Notes on Galileo's "Letter to the Grand Duchess Christina"

(Most of Drake's introduction is optional. However, do read at least pages 167-171.)

This letter, "concerning the use of Biblical quotations in matters of science," was intended to be circulated among influential people. Galileo hoped to persuade the authorities not to ban the Copernican theory.

As there was no word scientist at this time, Galileo often speaks of philosophers or mathematicians in contexts where we would tend to speak of scientists or mathematical physicists. It is a bit confusing, however, because his Aristotelian opponents who are not much interested in experiments are also called philosophers.

There are a wide variety of different positions which one could take regarding the relationship between science and the Bible. Here are some of them:

 

If a statement in the Bible and a scientific statement conflict, then:

 

1.One should always reject the scientific claim because the Bible is always literally true.

 

2.If the scientific claim is proved beyond doubt, then one should reinterpret the Biblical claim--Nature and the Bible must agree. However, the Bible always takes priority and the scientist who disagrees with the Bible must prove that he or she is right.

3.The Bible is a better guide to the truth about matters of fact than is idle speculation. However, a well confirmed hypothesis (even if it is not proved) takes precedence over the Bible.

 

4.Scientists always completely ignore Biblical claims, because the Bible has no authority whatever on scientific matters. (It is the theologian who must resolve the inconsistency.)

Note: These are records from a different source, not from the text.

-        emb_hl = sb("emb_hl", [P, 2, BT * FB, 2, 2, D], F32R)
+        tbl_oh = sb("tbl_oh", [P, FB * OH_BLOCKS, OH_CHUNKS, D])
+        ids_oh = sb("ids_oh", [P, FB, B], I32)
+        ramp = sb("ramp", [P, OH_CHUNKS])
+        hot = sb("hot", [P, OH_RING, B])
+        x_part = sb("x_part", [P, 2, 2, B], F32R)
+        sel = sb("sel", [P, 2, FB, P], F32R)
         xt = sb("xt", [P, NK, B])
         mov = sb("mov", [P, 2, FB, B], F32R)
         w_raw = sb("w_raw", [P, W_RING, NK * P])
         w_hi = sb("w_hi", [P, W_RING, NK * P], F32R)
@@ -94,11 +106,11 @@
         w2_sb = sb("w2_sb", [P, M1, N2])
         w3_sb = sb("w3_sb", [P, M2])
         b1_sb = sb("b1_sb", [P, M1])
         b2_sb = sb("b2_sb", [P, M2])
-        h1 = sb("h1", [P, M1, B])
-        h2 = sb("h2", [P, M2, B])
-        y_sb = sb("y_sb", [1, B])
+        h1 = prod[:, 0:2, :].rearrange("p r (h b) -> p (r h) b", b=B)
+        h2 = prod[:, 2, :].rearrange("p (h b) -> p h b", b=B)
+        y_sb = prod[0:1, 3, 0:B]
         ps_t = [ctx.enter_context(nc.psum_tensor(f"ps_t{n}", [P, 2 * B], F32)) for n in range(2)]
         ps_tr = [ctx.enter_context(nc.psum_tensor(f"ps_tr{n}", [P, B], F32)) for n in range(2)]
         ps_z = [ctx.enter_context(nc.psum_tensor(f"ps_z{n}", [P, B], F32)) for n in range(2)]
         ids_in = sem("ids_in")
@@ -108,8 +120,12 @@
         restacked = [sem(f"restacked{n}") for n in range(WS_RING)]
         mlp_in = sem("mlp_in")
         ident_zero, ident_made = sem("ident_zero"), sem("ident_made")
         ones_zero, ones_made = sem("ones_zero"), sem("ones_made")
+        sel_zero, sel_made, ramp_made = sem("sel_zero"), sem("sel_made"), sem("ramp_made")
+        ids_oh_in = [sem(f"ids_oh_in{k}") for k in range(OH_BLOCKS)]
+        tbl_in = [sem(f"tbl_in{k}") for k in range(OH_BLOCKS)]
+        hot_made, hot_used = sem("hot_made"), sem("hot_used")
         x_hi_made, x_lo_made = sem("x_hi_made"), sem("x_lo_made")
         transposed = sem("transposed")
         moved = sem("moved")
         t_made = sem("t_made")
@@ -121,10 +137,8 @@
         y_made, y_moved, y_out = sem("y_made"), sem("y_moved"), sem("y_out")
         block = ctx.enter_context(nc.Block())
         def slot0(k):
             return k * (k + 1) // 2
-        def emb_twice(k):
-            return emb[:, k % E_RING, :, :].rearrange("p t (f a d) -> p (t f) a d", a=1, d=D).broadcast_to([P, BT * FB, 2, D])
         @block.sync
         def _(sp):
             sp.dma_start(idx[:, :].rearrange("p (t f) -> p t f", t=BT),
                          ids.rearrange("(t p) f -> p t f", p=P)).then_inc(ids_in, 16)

As you read the "Letter," note which position is being discussed in each section.

Study Questions

1.Bring your chronological outline up to date.

2.Do the Review Questions at the end of Lecture VI. Ask your instructor about anything which is puzzling.

Written Assignment

1.Exercise A-4 in Chapter VI. (Reread pages 212-215 of the "Letter" before answering.)

2. a. Which of the four positions listed in my notes on the "Letter" does Galileo defend? (Or would you phrase it differently?) Does he slide back and forth between various positions in the course of the letter? If so, give quotations (including page numbers) illustrating each position which he adopts.

b.What was Cardinal Bellarmine's position? Give quotes to illustrate your summary.,

3.Does Galileo claim or hint that he has conclusive proof that the Copernican theory is correct? Is he cautious or bold on this matter? If bold, what is his evidence for saying Copernicus is correct? If cautious, why does he hold back?

4.Which of the following people in our story acted as if they
were realists (As defined above)? Which were instrumentalists? Or can you say? Defend your answer briefly:

Ptolemy, Copernicus, Osiander, Galileo, Tycho, Bellarmine.